— WORK ITEM —
Retype the whole listing below precisely.

= Beginning of Section =

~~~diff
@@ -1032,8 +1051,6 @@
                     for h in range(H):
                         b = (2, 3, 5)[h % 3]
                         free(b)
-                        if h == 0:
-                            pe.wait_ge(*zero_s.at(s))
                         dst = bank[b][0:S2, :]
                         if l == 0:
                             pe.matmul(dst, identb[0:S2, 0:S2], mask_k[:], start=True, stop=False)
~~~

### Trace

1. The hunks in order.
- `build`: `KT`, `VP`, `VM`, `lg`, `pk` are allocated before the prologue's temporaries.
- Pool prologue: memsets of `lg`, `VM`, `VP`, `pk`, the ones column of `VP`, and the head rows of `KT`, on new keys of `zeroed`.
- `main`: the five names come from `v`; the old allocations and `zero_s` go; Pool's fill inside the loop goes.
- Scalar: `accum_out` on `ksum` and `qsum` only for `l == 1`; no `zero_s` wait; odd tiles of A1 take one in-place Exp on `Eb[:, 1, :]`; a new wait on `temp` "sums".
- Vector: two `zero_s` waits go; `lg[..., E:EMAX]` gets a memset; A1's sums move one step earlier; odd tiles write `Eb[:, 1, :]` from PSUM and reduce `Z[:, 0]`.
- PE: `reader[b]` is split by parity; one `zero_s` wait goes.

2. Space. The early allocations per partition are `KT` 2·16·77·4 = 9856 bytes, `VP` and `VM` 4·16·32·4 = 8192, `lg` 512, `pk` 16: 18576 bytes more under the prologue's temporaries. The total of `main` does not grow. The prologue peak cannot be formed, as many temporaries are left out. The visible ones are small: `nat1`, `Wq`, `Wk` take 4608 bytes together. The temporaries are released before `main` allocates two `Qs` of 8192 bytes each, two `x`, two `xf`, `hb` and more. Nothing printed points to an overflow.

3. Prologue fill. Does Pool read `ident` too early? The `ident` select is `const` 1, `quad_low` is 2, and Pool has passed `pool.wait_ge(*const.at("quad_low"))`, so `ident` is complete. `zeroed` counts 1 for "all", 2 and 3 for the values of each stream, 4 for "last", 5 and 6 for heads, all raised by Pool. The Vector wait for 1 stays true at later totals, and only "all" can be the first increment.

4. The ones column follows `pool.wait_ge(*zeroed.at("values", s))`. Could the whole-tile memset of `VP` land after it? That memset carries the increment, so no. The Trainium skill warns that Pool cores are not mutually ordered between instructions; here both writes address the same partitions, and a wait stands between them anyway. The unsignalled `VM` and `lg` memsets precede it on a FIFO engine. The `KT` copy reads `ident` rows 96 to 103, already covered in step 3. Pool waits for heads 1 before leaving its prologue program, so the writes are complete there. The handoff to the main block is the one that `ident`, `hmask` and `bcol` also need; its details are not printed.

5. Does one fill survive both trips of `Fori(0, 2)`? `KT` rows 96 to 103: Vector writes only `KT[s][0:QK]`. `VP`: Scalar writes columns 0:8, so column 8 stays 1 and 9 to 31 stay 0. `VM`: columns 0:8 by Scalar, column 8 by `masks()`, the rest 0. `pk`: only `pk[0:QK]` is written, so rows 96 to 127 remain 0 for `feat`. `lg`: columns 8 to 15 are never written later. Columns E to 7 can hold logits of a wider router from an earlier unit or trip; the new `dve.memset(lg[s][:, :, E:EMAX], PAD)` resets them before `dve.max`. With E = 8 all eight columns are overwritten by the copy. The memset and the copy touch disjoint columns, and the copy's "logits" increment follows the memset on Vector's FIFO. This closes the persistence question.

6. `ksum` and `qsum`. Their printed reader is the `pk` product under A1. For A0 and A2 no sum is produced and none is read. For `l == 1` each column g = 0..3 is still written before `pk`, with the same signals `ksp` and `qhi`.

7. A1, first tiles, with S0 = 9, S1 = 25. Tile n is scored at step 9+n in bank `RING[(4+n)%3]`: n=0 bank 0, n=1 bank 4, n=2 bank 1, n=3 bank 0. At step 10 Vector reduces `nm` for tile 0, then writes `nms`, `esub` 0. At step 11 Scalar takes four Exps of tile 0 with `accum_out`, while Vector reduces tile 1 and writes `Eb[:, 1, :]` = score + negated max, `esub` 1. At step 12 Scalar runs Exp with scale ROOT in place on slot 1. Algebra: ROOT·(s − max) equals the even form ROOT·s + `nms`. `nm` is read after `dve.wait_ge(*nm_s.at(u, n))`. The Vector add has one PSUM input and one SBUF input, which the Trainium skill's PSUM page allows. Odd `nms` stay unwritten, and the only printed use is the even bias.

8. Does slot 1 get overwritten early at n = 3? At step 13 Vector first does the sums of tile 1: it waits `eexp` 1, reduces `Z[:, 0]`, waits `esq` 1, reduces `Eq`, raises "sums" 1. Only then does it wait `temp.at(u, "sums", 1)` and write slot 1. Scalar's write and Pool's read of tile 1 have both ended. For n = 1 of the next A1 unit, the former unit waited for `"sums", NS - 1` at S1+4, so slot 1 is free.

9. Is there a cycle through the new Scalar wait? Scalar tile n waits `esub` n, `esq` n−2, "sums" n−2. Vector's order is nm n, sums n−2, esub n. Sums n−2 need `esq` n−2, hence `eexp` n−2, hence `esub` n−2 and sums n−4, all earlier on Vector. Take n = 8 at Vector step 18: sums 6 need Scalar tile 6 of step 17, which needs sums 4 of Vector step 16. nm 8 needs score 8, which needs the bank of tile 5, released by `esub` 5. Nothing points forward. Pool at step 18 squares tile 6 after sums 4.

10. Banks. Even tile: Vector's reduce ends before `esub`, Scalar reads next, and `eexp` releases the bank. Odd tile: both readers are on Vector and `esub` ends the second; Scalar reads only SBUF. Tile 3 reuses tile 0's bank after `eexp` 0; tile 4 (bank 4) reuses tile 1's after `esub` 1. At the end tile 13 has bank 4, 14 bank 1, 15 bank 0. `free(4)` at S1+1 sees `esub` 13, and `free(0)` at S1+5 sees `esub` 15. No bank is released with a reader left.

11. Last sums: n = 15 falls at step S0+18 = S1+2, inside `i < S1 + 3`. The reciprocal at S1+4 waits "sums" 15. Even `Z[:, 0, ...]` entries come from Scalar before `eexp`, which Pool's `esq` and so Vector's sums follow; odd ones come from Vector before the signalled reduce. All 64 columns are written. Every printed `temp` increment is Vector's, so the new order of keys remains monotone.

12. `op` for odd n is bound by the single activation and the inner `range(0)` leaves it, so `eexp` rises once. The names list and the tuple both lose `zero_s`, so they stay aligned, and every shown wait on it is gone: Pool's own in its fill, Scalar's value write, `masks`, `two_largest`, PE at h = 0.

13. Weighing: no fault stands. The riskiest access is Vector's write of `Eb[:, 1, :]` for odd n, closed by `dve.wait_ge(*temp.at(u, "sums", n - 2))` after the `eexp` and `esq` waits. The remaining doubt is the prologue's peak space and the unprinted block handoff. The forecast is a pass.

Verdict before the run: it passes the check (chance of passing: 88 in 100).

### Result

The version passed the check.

= End of Section =

— THE ANSWER —
~~~diff
@@ -1032,8 +1051,6 @@
                     for h in range(H):
                         b = (2, 3, 5)[h % 3]
                         free(b)
-                        if h == 0:
-                            pe.wait_ge(*zero_s.at(s))
                         dst = bank[b][0:S2, :]
                         if l == 0:
                             pe.matmul(dst, identb[0:S2, 0:S2], mask_k[:], start=True, stop=False)
~~~

### Trace

1. The hunks in order.
- `build`: `KT`, `VP`, `VM`, `lg`, `pk` are allocated before the prologue's temporaries.
- Pool prologue: memsets of `lg`, `VM`, `VP`, `pk`, the ones column of `VP`, and the head rows of `KT`, on new keys of `zeroed`.
- `main`: the five names come from `v`; the old allocations and `zero_s` go; Pool's fill inside the loop goes.
- Scalar: `accum_out` on `ksum` and `qsum` only for `l == 1`; no `zero_s` wait; odd tiles of A1 take one in-place Exp on `Eb[:, 1, :]`; a new wait on `temp` "sums".
- Vector: two `zero_s` waits go; `lg[..., E:EMAX]` gets a memset; A1's sums move one step earlier; odd tiles write `Eb[:, 1, :]` from PSUM and reduce `Z[:, 0]`.
- PE: `reader[b]` is split by parity; one `zero_s` wait goes.

2. Space. The early allocations per partition are `KT` 2·16·77·4 = 9856 bytes, `VP` and `VM` 4·16·32·4 = 8192, `lg` 512, `pk` 16: 18576 bytes more under the prologue's temporaries. The total of `main` does not grow. The prologue peak cannot be formed, as many temporaries are left out. The visible ones are small: `nat1`, `Wq`, `Wk` take 4608 bytes together. The temporaries are released before `main` allocates two `Qs` of 8192 bytes each, two `x`, two `xf`, `hb` and more. Nothing printed points to an overflow.

3. Prologue fill. Does Pool read `ident` too early? The `ident` select is `const` 1, `quad_low` is 2, and Pool has passed `pool.wait_ge(*const.at("quad_low"))`, so `ident` is complete. `zeroed` counts 1 for "all", 2 and 3 for the values of each stream, 4 for "last", 5 and 6 for heads, all raised by Pool. The Vector wait for 1 stays true at later totals, and only "all" can be the first increment.

4. The ones column follows `pool.wait_ge(*zeroed.at("values", s))`. Could the whole-tile memset of `VP` land after it? That memset carries the increment, so no. The Trainium skill warns that Pool cores are not mutually ordered between instructions; here both writes address the same partitions, and a wait stands between them anyway. The unsignalled `VM` and `lg` memsets precede it on a FIFO engine. The `KT` copy reads `ident` rows 96 to 103, already covered in step 3. Pool waits for heads 1 before leaving its prologue program, so the writes are complete there. The handoff to the main block is the one that `ident`, `hmask` and `bcol` also need; its details are not printed.

5. Does one fill survive both trips of `Fori(0, 2)`? `KT` rows 96 to 103: Vector writes only `KT[s][0:QK]`. `VP`: Scalar writes columns 0:8, so column 8 stays 1 and 9 to 31 stay 0. `VM`: columns 0:8 by Scalar, column 8 by `masks()`, the rest 0. `pk`: only `pk[0:QK]` is written, so rows 96 to 127 remain 0 for `feat`. `lg`: columns 8 to 15 are never written later. Columns E to 7 can hold logits of a wider router from an earlier unit or trip; the new `dve.memset(lg[s][:, :, E:EMAX], PAD)` resets them before `dve.max`. With E = 8 all eight columns are overwritten by the copy. The memset and the copy touch disjoint columns, and the copy's "logits" increment follows the memset on Vector's FIFO. This closes the persistence question.

6. `ksum` and `qsum`. Their printed reader is the `pk` product under A1. For A0 and A2 no sum is produced and none is read. For `l == 1` each column g = 0..3 is still written before `pk`, with the same signals `ksp` and `qhi`.

7. A1, first tiles, with S0 = 9, S1 = 25. Tile n is scored at step 9+n in bank `RING[(4+n)%3]`: n=0 bank 0, n=1 bank 4, n=2 bank 1, n=3 bank 0. At step 10 Vector reduces `nm` for tile 0, then writes `nms`, `esub` 0. At step 11 Scalar takes four Exps of tile 0 with `accum_out`, while Vector reduces tile 1 and writes `Eb[:, 1, :]` = score + negated max, `esub` 1. At step 12 Scalar runs Exp with scale ROOT in place on slot 1. Algebra: ROOT·(s − max) equals the even form ROOT·s + `nms`. `nm` is read after `dve.wait_ge(*nm_s.at(u, n))`. The Vector add has one PSUM input and one SBUF input, which the Trainium skill's PSUM page allows. Odd `nms` stay unwritten, and the only printed use is the even bias.

8. Does slot 1 get overwritten early at n = 3? At step 13 Vector first does the sums of tile 1: it waits `eexp` 1, reduces `Z[:, 0]`, waits `esq` 1, reduces `Eq`, raises "sums" 1. Only then does it wait `temp.at(u, "sums", 1)` and write slot 1. Scalar's write and Pool's read of tile 1 have both ended. For n = 1 of the next A1 unit, the former unit waited for `"sums", NS - 1` at S1+4, so slot 1 is free.

9. Is there a cycle through the new Scalar wait? Scalar tile n waits `esub` n, `esq` n−2, "sums" n−2. Vector's order is nm n, sums n−2, esub n. Sums n−2 need `esq` n−2, hence `eexp` n−2, hence `esub` n−2 and sums n−4, all earlier on Vector. Take n = 8 at Vector step 18: sums 6 need Scalar tile 6 of step 17, which needs sums 4 of Vector step 16. nm 8 needs score 8, which needs the bank of tile 5, released by `esub` 5. Nothing points forward. Pool at step 18 squares tile 6 after sums 4.

10. Banks. Even tile: Vector's reduce ends before `esub`, Scalar reads next, and `eexp` releases the bank. Odd tile: both readers are on Vector and `esub` ends the second; Scalar reads only SBUF. Tile 3 reuses tile 0's bank after `eexp` 0; tile 4 (bank 4) reuses tile 1's after `esub` 1. At the end tile 13 has bank 4, 14 bank 1, 15 bank 0. `free(4)` at S1+1 sees `esub` 13, and `free(0)` at S1+5 sees `esub` 15. No bank is released with a reader left.

11. Last sums: n = 15 falls at step S0+18 = S1+2, inside `i < S1 + 3`. The reciprocal at S1+4 waits "sums" 15. Even `Z[:, 0, ...]` entries come from Scalar before `eexp`, which Pool's `esq` and so Vector's sums follow; odd ones come from Vector before the signalled reduce. All 64 columns are written. Every printed `temp` increment is Vector's, so the new order of keys remains monotone.

12. `op` for odd n is bound by the single activation and the inner `range(0)` leaves it, so `eexp` rises once. The names list and the tuple both lose `zero_s`, so they stay aligned, and every shown wait on it is gone: Pool's own in its fill, Scalar's value write, `masks`, `two_largest`, PE at h = 0.

13. Weighing: no fault stands. The riskiest access is Vector's write of `Eb[:, 1, :]` for odd n, closed by `dve.wait_ge(*temp.at(u, "sums", n - 2))` after the `eexp` and `esq` waits. The remaining doubt is the prologue's peak space and the unprinted block handoff. The forecast is a pass.

Verdict before the run: it passes the check (chance of passing: 88 in 100).

### Result

The version passed the check.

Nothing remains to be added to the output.